Fiks' exhibition opens a new pathway for its viewers, allowing us to witness the creation of a new canon in which Sholem Aleichem’s face merges with Gagarin's. The works at Stanton Shul create a playful and a somewhat surreal effect by imagining a reality in which the unlikely juxtaposition of these two figures does not produce cognitive dissonance. For instance, a print depicting three Yiddish writers and nine Soviet cosmonauts confronts the viewer with the all-too-familiar Soviet institutional practice of displaying photographs on the doska pochyota [honor board], a special place dedicated to rehearsing the pantheon of officially "famous" personalities — politicians, scientists, local shock-workers, and so on. The top row of Fiks' print, however, features portraits of “cult” Yiddish writers. Y. L. Peretz, Mendele Moykher-Sforim, and Sholem Aleichem gaze at the viewer with an intellectual intensity at odds both with the forced solemnity of the officially clad astronauts in their medal-covered suits and the playfulness of their spacesuit-wearing colleagues in the bottom row. The viewer’s gaze rests on the consummately human expressions of the top figures, which contrast sharply with the bottom row's suggestion that "clothes make the man," be they of cloth or space-age synthetics.

Stanton Street Synagogue provides Fiks' exhibit with an intriguing setting. On the ground floor, beautiful paintings of mazalot (Jewish astrological signs) adorn the walls.
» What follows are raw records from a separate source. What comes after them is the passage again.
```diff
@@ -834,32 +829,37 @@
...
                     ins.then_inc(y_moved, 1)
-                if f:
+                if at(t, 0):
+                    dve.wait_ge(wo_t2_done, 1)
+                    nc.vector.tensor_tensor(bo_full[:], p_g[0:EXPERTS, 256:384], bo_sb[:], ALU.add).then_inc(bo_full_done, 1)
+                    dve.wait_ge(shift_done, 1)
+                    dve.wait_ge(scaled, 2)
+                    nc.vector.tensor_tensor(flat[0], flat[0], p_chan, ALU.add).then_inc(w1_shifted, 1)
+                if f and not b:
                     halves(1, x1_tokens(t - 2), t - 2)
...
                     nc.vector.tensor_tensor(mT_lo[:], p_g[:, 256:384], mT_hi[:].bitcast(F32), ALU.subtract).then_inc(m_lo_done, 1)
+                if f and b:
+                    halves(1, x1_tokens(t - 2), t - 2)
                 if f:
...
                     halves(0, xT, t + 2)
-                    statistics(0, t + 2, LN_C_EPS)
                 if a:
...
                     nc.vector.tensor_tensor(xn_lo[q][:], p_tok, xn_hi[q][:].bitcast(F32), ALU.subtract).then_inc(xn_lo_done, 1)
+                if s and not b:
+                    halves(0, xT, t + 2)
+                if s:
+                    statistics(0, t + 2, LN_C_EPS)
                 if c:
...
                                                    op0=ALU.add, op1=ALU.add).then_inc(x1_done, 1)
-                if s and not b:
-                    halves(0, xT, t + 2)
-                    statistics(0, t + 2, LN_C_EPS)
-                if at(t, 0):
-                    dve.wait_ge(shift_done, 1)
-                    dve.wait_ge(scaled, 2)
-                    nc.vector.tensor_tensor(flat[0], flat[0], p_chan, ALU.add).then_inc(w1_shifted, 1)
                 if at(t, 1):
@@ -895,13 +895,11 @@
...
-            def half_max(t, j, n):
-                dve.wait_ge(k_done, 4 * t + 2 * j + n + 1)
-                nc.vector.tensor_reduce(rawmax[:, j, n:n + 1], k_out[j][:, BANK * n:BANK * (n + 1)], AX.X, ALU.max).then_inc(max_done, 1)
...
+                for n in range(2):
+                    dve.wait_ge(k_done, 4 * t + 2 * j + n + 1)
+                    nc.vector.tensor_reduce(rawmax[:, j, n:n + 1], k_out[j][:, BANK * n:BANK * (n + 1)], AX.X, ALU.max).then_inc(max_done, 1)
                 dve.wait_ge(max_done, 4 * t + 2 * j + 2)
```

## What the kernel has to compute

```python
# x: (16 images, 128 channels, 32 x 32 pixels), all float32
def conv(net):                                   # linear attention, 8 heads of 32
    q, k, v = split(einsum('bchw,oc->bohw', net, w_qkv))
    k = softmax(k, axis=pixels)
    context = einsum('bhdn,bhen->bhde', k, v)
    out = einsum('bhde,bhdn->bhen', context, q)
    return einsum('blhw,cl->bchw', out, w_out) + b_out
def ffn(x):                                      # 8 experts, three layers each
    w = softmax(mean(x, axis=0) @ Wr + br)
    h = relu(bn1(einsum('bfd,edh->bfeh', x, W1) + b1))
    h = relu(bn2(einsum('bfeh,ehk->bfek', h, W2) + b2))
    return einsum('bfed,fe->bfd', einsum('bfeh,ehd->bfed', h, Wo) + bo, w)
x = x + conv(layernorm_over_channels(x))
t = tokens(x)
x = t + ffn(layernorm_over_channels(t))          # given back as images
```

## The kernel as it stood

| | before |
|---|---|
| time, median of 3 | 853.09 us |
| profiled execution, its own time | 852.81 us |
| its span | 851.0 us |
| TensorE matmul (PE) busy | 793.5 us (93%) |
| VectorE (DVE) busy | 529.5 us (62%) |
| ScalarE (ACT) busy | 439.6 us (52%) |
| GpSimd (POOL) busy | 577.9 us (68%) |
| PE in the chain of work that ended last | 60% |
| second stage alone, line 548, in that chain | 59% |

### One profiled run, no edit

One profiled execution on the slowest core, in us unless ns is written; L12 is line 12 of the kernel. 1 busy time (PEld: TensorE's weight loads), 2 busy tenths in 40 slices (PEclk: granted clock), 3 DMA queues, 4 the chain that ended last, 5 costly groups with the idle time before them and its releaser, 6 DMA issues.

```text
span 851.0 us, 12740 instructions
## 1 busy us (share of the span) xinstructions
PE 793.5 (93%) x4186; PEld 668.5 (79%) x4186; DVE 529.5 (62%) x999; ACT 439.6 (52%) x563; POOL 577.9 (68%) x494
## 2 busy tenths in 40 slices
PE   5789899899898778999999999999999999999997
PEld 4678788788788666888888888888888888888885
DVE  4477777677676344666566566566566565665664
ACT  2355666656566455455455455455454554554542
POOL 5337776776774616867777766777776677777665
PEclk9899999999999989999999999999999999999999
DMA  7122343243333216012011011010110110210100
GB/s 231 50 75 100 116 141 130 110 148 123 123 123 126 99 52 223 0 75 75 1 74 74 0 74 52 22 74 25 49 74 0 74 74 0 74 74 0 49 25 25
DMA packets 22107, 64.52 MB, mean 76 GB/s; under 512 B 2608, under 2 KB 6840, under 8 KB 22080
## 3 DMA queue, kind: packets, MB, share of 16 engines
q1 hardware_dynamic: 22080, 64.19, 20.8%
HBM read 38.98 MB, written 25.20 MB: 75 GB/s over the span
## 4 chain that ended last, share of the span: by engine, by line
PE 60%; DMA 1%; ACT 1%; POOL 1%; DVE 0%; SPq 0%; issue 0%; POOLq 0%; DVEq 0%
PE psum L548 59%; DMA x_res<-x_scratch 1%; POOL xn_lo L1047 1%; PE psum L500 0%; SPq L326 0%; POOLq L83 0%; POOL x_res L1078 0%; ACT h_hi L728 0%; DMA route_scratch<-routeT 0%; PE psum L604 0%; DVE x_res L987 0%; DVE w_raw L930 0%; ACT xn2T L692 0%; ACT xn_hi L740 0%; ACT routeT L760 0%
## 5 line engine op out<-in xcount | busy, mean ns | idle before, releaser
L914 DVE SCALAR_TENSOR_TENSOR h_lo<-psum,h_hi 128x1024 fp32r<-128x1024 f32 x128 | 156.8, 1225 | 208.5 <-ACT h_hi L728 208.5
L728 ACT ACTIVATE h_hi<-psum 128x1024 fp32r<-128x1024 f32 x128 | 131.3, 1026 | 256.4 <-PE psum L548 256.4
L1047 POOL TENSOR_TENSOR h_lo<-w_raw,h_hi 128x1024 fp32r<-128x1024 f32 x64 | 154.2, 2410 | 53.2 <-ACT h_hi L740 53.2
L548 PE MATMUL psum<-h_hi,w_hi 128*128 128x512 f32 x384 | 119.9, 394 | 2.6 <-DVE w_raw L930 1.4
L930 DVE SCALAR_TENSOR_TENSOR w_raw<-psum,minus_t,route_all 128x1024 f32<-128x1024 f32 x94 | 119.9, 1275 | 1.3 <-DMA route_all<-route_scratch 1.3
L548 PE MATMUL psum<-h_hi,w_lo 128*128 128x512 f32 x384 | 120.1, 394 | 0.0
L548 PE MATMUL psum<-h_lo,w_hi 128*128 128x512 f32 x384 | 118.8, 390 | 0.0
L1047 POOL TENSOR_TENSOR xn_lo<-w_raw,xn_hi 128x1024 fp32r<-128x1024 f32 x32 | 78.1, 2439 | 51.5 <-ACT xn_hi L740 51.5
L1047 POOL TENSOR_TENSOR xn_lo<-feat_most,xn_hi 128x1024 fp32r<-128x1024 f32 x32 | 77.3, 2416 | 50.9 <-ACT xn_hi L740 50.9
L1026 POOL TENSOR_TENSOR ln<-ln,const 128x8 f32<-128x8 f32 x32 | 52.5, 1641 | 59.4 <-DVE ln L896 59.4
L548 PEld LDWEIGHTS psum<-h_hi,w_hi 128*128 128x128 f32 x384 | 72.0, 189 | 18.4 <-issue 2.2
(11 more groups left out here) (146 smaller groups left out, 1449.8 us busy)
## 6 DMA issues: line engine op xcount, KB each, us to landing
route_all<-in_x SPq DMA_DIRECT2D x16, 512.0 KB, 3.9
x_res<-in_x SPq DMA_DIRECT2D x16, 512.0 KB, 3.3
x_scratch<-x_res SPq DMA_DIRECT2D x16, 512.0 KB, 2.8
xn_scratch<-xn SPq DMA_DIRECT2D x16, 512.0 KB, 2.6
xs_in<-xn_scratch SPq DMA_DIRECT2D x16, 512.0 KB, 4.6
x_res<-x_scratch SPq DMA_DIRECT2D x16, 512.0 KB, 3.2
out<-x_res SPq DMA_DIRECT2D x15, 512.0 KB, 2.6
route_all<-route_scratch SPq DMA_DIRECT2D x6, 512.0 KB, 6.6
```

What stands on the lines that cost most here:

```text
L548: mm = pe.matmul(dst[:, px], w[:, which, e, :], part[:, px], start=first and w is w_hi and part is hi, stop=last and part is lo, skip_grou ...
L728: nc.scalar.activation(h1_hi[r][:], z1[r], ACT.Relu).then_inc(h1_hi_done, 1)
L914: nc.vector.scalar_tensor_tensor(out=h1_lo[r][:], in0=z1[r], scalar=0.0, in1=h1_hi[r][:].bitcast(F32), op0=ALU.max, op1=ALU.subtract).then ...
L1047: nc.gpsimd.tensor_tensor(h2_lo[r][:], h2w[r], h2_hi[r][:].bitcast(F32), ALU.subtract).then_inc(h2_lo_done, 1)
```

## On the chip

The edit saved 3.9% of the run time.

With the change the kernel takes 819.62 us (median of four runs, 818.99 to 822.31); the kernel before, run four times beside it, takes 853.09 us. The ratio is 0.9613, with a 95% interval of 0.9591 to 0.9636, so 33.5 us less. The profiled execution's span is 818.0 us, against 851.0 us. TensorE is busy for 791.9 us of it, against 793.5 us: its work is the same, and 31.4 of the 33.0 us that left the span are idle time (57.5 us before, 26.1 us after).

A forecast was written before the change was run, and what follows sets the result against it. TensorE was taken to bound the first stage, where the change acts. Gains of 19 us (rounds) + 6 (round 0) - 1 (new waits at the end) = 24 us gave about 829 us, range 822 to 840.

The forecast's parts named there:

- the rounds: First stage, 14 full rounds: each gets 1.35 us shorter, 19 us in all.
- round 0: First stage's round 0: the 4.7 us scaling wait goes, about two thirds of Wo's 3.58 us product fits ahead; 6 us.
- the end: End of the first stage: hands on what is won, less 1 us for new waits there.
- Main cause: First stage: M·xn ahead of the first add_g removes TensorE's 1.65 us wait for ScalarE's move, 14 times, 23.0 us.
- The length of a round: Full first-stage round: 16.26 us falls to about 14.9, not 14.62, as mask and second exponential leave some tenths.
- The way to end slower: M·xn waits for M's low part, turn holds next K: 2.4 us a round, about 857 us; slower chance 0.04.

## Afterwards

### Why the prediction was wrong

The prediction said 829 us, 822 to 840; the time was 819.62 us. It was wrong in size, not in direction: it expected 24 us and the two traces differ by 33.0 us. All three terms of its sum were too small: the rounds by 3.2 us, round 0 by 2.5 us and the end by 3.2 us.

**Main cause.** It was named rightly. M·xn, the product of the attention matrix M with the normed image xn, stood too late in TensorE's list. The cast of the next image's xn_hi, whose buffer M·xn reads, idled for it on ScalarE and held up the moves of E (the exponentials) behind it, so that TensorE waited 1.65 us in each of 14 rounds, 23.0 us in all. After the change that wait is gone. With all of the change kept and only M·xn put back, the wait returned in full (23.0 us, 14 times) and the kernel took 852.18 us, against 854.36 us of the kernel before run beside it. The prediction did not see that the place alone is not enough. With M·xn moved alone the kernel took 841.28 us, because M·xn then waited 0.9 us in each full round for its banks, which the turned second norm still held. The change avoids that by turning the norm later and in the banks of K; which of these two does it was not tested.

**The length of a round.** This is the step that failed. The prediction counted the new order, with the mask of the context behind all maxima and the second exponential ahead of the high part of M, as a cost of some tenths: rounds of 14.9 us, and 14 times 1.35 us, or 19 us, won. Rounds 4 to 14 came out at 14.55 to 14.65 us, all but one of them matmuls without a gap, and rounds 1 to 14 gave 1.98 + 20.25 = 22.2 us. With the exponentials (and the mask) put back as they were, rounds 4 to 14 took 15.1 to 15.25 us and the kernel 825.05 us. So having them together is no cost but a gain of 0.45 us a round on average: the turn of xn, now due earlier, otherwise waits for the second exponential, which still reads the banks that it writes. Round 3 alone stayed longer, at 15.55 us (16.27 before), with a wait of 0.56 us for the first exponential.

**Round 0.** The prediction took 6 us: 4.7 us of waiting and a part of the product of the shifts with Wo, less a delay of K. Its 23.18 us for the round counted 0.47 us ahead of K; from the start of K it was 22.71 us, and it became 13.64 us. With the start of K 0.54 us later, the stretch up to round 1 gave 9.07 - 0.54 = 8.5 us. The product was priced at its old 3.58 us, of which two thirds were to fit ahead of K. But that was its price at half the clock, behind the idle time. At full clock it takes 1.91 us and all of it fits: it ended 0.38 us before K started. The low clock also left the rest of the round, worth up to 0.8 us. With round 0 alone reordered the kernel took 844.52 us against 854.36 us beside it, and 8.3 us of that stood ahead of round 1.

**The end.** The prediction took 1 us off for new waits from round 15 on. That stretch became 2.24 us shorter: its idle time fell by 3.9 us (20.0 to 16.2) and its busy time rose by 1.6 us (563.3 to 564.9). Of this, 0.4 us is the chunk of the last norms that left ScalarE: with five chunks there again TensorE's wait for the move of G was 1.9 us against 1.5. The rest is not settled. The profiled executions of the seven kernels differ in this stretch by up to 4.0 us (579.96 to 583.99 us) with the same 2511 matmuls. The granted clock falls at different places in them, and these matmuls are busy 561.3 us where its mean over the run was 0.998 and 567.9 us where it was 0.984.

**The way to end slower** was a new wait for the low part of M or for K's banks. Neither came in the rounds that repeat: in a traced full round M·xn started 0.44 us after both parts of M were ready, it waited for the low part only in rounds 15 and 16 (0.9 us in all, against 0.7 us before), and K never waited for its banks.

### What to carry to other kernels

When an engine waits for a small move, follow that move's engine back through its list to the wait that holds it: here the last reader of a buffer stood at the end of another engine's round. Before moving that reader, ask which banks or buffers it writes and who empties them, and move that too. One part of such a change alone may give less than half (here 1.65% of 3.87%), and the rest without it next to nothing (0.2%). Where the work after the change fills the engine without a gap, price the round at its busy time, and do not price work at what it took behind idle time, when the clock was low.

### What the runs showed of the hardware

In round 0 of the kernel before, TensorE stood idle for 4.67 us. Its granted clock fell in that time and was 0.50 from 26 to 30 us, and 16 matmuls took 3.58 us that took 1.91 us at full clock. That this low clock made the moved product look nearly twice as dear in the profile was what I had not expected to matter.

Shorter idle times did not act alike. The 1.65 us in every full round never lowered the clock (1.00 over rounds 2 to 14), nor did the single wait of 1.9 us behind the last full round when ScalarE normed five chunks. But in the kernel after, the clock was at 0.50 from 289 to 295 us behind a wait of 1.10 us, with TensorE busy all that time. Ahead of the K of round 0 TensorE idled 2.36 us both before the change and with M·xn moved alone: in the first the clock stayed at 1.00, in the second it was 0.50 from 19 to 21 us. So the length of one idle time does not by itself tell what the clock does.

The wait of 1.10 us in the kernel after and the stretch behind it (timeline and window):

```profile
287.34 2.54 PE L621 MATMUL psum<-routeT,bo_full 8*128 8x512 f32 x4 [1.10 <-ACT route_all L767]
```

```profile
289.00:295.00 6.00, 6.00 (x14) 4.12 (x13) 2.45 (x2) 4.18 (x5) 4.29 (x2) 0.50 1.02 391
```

Fiks' works reside in the sizable upper gallery with two sides. I walked to the end of one gallery wall, almost certain it connected to the other side, only to discover that it was a trompe l’oeil. Perhaps the space itself is a subtle reminder of the paradoxes of Jewish life in the Soviet Union. How difficult it was to be both Jewish and Soviet at once — to desire to transcend the boundaries of one’s nationality and culture and yet, to be painfully reminded by the surrounding environment of the impossibility of that effort. No wonder the space program offered an escape, however imaginary.